ACWR Explained for Coaches: How to Calculate It, Interpret It, and Adjust Training
Author Athlog Team

Training load management gets weird fast: spreadsheets, wearables, opinions, and the occasional “we’ve always done it like this.” ACWR cuts through that.
ACWR (Acute:Chronic Workload Ratio) is a simple way to compare what an athlete has done recently to what they’ve done consistently.

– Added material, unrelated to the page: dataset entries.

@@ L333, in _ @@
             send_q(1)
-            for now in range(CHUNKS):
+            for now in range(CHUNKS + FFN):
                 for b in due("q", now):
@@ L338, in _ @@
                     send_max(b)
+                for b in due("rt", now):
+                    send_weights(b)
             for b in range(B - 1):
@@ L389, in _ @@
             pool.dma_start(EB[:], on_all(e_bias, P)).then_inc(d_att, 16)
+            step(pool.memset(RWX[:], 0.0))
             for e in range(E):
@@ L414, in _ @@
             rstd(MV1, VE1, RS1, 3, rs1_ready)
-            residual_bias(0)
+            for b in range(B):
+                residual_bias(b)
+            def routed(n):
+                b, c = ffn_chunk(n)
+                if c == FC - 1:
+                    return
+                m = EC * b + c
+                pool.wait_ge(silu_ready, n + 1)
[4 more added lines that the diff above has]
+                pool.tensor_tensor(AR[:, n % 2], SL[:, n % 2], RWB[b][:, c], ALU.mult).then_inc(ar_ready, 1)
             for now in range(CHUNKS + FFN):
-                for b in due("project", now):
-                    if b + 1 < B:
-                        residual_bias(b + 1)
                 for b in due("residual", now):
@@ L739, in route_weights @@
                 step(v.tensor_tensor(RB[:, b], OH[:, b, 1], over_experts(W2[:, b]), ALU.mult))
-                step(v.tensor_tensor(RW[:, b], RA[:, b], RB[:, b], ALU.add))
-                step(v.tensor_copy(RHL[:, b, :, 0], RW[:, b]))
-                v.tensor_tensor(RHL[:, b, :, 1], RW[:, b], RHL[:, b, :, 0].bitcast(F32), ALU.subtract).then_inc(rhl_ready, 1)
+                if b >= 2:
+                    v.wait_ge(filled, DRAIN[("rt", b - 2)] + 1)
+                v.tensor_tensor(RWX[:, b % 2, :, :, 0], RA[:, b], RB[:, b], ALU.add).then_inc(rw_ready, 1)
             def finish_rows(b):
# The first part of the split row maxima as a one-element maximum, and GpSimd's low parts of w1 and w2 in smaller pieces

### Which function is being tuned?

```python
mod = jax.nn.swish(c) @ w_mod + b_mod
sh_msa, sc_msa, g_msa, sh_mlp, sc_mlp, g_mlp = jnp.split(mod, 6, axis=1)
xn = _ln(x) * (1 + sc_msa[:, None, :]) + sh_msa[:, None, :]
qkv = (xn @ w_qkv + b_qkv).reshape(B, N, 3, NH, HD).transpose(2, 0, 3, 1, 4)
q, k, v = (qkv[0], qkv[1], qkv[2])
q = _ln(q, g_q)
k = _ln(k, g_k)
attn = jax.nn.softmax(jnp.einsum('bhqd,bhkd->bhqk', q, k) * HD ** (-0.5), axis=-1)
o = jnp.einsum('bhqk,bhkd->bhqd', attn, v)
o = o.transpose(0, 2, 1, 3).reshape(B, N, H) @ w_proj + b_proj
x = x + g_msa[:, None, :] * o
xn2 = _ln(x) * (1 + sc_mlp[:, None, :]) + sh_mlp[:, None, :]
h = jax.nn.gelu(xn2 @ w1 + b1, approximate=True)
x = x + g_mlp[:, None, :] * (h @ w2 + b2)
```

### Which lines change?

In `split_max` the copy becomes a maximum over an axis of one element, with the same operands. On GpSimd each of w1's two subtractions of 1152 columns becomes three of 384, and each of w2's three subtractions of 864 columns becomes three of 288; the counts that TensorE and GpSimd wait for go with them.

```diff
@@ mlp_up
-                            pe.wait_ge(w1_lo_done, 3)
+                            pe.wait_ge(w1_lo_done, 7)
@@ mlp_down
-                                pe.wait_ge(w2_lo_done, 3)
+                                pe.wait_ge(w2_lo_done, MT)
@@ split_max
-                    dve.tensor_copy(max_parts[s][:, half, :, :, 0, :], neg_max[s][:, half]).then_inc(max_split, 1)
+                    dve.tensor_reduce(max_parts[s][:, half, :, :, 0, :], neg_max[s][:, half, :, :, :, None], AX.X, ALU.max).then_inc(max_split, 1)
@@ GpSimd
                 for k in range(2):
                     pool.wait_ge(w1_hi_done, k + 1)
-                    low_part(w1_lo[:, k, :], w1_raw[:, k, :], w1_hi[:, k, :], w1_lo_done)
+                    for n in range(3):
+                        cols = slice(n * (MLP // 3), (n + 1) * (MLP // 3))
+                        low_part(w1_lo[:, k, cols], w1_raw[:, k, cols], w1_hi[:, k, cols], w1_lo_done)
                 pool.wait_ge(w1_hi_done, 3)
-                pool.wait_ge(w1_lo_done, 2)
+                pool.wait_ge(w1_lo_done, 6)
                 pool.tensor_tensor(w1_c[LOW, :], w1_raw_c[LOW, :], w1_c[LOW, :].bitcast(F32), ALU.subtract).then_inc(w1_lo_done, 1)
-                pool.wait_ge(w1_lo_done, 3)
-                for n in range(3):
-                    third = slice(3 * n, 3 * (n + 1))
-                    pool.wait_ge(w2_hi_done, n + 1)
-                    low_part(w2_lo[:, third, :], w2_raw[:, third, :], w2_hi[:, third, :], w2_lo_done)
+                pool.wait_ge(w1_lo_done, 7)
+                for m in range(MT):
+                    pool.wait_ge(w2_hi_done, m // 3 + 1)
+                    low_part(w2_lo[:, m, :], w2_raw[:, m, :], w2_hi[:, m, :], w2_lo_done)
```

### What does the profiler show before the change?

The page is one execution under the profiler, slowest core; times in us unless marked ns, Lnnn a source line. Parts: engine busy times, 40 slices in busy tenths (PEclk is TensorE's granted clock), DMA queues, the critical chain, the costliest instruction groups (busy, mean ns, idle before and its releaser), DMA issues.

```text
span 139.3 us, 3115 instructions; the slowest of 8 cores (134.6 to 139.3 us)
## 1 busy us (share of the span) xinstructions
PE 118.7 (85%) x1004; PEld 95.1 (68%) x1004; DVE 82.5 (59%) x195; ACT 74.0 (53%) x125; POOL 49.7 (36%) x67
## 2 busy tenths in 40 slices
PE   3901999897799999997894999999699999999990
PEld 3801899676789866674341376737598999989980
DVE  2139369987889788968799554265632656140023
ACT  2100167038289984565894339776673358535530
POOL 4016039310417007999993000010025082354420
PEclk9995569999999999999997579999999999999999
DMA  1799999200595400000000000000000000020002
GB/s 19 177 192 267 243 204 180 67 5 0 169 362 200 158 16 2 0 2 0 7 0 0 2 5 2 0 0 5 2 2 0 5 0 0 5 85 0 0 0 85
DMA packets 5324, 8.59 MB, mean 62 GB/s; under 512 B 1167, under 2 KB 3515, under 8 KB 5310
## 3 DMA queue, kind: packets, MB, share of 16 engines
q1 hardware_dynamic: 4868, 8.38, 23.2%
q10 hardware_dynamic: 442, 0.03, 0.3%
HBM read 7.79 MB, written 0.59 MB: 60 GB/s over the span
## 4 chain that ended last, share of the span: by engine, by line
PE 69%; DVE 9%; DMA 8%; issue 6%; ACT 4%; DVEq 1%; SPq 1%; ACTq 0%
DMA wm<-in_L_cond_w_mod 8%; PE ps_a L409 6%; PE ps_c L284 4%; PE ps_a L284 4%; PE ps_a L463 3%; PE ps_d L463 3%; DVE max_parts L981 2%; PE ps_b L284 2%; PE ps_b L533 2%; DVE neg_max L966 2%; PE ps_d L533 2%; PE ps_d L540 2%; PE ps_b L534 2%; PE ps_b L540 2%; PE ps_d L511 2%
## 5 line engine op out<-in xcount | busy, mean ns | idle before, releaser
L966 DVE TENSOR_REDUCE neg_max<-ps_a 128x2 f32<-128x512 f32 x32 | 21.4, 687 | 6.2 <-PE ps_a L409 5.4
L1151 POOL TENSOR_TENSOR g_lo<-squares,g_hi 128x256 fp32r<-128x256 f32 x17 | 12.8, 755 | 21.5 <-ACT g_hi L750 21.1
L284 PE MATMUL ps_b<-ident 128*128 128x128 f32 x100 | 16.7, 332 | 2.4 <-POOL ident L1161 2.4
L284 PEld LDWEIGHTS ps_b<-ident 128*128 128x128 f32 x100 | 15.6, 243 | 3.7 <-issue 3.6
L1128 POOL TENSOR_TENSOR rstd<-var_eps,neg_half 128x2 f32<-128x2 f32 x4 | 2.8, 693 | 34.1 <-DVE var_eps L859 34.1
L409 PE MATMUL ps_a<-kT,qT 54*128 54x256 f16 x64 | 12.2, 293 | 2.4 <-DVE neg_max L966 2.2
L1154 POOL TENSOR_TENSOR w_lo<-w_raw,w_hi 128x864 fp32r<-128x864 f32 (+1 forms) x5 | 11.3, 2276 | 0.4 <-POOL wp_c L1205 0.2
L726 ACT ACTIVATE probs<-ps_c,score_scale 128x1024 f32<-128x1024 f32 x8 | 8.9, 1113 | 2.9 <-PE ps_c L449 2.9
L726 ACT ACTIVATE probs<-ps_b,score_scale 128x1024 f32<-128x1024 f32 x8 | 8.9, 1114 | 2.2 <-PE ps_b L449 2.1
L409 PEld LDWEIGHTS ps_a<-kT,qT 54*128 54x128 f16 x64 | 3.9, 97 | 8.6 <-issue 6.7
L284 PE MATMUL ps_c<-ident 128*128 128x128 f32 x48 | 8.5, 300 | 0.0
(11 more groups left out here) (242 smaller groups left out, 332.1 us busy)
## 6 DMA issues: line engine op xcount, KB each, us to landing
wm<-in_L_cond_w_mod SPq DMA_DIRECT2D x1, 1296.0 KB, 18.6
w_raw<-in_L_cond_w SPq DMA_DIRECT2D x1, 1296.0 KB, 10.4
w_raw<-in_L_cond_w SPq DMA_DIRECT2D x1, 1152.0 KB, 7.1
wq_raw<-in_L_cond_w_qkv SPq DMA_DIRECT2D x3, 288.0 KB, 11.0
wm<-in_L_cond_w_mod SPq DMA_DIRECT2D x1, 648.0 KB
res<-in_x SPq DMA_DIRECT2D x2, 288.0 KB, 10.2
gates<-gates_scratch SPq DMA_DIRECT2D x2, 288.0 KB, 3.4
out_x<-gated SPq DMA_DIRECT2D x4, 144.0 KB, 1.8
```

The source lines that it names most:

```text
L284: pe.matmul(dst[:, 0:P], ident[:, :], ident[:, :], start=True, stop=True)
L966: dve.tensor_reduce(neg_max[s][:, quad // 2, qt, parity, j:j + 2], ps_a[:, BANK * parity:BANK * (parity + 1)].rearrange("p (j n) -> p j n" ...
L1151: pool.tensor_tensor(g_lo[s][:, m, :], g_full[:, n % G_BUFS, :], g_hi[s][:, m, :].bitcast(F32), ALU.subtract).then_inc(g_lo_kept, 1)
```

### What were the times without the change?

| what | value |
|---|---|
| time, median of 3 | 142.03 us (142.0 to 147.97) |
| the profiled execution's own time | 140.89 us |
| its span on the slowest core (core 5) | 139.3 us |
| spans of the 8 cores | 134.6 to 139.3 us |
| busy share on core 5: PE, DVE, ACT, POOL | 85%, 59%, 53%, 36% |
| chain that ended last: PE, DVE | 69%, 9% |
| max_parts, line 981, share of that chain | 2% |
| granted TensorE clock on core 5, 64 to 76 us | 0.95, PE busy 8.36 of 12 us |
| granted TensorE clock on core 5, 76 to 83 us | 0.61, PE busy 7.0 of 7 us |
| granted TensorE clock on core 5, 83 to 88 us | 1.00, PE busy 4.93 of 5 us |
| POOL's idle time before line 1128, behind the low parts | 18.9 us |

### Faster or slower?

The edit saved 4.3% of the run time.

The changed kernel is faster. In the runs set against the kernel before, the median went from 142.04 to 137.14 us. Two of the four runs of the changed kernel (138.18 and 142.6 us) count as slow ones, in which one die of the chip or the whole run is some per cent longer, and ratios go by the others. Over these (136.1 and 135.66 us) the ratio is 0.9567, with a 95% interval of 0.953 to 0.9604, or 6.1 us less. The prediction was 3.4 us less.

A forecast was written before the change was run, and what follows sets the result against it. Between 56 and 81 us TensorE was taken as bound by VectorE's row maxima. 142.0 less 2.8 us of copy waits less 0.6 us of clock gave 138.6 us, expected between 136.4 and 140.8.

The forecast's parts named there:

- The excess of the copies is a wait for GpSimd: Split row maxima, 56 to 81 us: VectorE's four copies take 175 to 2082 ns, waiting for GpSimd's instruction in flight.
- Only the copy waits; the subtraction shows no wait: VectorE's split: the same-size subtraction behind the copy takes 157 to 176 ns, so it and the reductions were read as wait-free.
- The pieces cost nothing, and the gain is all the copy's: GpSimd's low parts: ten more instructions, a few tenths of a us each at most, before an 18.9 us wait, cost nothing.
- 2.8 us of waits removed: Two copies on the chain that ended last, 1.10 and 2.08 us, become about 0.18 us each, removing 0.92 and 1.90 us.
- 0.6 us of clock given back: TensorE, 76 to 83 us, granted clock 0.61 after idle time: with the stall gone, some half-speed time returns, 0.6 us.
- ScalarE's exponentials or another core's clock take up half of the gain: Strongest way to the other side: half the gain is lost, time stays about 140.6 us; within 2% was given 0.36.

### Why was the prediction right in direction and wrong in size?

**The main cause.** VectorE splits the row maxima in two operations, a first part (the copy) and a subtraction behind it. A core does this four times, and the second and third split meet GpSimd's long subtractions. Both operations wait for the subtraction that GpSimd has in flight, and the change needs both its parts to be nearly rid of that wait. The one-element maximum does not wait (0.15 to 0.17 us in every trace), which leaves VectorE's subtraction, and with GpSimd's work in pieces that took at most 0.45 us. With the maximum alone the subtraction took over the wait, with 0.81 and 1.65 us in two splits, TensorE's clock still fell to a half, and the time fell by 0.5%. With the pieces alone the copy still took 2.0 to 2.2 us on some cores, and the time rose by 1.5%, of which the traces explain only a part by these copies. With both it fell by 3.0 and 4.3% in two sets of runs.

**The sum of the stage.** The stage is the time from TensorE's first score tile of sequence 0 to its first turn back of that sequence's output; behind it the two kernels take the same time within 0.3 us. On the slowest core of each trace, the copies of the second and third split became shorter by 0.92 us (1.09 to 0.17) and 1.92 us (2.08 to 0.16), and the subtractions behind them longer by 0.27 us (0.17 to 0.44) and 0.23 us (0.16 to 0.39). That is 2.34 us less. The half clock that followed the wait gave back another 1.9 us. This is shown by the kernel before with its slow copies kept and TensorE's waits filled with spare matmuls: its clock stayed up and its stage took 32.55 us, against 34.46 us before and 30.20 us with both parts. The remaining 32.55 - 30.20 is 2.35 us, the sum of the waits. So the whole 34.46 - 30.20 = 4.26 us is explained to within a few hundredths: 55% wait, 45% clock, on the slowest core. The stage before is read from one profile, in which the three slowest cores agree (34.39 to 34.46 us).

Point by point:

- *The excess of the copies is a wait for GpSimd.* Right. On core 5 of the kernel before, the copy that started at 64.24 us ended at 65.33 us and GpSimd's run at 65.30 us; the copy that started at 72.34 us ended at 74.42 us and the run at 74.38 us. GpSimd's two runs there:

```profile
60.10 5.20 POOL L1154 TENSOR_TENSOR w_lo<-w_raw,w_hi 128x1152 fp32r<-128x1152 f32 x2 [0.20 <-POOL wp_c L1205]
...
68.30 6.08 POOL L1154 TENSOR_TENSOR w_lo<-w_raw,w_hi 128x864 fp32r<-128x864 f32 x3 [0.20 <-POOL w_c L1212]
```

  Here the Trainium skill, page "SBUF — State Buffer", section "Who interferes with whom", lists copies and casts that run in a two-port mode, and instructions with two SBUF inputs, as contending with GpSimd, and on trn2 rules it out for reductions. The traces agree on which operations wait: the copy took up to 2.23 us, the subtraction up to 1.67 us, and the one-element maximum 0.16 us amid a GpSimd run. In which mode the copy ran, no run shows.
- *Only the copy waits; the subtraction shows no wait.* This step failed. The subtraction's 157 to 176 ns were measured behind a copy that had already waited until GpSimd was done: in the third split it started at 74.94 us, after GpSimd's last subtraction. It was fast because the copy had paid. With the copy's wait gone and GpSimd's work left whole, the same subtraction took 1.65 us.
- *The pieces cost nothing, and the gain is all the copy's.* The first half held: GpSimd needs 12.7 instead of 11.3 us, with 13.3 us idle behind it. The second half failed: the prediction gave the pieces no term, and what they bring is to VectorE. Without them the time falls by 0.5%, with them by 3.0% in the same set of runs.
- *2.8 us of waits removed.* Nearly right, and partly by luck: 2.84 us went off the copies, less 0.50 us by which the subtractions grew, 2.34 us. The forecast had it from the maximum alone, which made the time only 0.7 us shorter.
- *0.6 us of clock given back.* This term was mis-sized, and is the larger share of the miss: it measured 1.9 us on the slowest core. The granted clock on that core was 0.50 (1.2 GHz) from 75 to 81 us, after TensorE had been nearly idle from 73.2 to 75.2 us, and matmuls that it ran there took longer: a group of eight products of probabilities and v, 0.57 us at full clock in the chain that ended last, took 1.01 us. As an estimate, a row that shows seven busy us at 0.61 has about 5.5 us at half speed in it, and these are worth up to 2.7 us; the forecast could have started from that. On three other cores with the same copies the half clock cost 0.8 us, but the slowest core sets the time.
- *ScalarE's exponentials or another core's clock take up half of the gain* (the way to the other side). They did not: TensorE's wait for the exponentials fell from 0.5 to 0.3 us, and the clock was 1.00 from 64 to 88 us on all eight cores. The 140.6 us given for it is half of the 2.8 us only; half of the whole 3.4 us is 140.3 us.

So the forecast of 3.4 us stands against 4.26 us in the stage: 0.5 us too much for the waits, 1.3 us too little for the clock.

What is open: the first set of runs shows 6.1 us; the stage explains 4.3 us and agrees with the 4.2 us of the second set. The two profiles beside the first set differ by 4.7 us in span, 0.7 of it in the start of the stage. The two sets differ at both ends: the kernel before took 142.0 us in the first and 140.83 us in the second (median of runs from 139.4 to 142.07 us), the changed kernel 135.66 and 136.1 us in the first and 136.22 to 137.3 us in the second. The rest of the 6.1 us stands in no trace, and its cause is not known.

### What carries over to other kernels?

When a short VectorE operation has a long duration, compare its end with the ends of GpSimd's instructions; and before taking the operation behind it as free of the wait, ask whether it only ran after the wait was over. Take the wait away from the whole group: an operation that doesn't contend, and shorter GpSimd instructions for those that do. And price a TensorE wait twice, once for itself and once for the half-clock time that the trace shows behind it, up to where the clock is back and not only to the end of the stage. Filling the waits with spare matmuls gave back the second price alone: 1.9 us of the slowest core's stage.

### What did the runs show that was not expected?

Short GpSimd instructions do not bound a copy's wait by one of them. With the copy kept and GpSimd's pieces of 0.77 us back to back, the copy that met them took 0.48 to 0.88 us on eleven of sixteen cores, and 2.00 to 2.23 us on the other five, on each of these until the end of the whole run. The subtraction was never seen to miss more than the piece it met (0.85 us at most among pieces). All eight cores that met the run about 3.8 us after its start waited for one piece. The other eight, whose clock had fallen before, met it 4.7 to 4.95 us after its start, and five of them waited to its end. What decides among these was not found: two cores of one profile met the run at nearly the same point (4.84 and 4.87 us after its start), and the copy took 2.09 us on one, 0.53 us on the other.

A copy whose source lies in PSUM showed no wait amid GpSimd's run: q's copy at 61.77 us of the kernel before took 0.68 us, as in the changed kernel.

Think of it as a spike detector.
It won’t “predict injury.” But it will help you catch the classic setup for problems:
a big week that the athlete’s recent baseline didn’t prepare them for.
This post explains how to calculate ACWR with minimal admin, how to read it with context, and what to adjust when it climbs.
What ACWR means (plain English)
ACWR compares two time windows:
- Acute load = short-term load (commonly 7 days)
- Chronic load = longer-term baseline (commonly 28 days)
ACWR = acute load / chronic load
If the last week is much harder than the recent baseline, the ratio rises — that’s your “spike” signal.
How to calculate ACWR (without wearables)
1) Choose one load metric you can capture consistently
A practical default is session load = sRPE × minutes:
- after a session, ask for RPE (1–10)
- multiply by session duration (minutes)
Example:
- 60 minutes at RPE 7 → 420 load units
Do this for every session (including strength, conditioning, and sport-specific work).
2) Compute acute and chronic load
A simple, coach-friendly approach:
- Acute (7d) = sum of the last 7 days’ session loads
- Chronic (28d) = average weekly load over the last 28 days
- easiest: (sum of last 28 days) ÷ 4
3) Divide
Example numbers:
- 7d load = 2,800
- 28d total = 9,600 → chronic weekly average = 2,400
ACWR = 2,800 / 2,400 = 1.17
How to interpret ACWR (and what it is not)
A commonly used rule of thumb (not a law) is:
- ~0.8–1.3: generally stable week-to-week load
- >1.3: potential spike (risk may rise, especially if repeated)
- <0.8: unusually low week vs baseline (can matter too)
Here’s the important part: ACWR is a conversation starter, not a traffic light.
When ACWR is high, ask:
- was the spike planned (camp, race week, return-to-play step)?
- is the athlete showing warning signs (sleep, mood, soreness, pain)?
- is the spike driven by volume, intensity, or impact?
- is it a one-off, or happening every week?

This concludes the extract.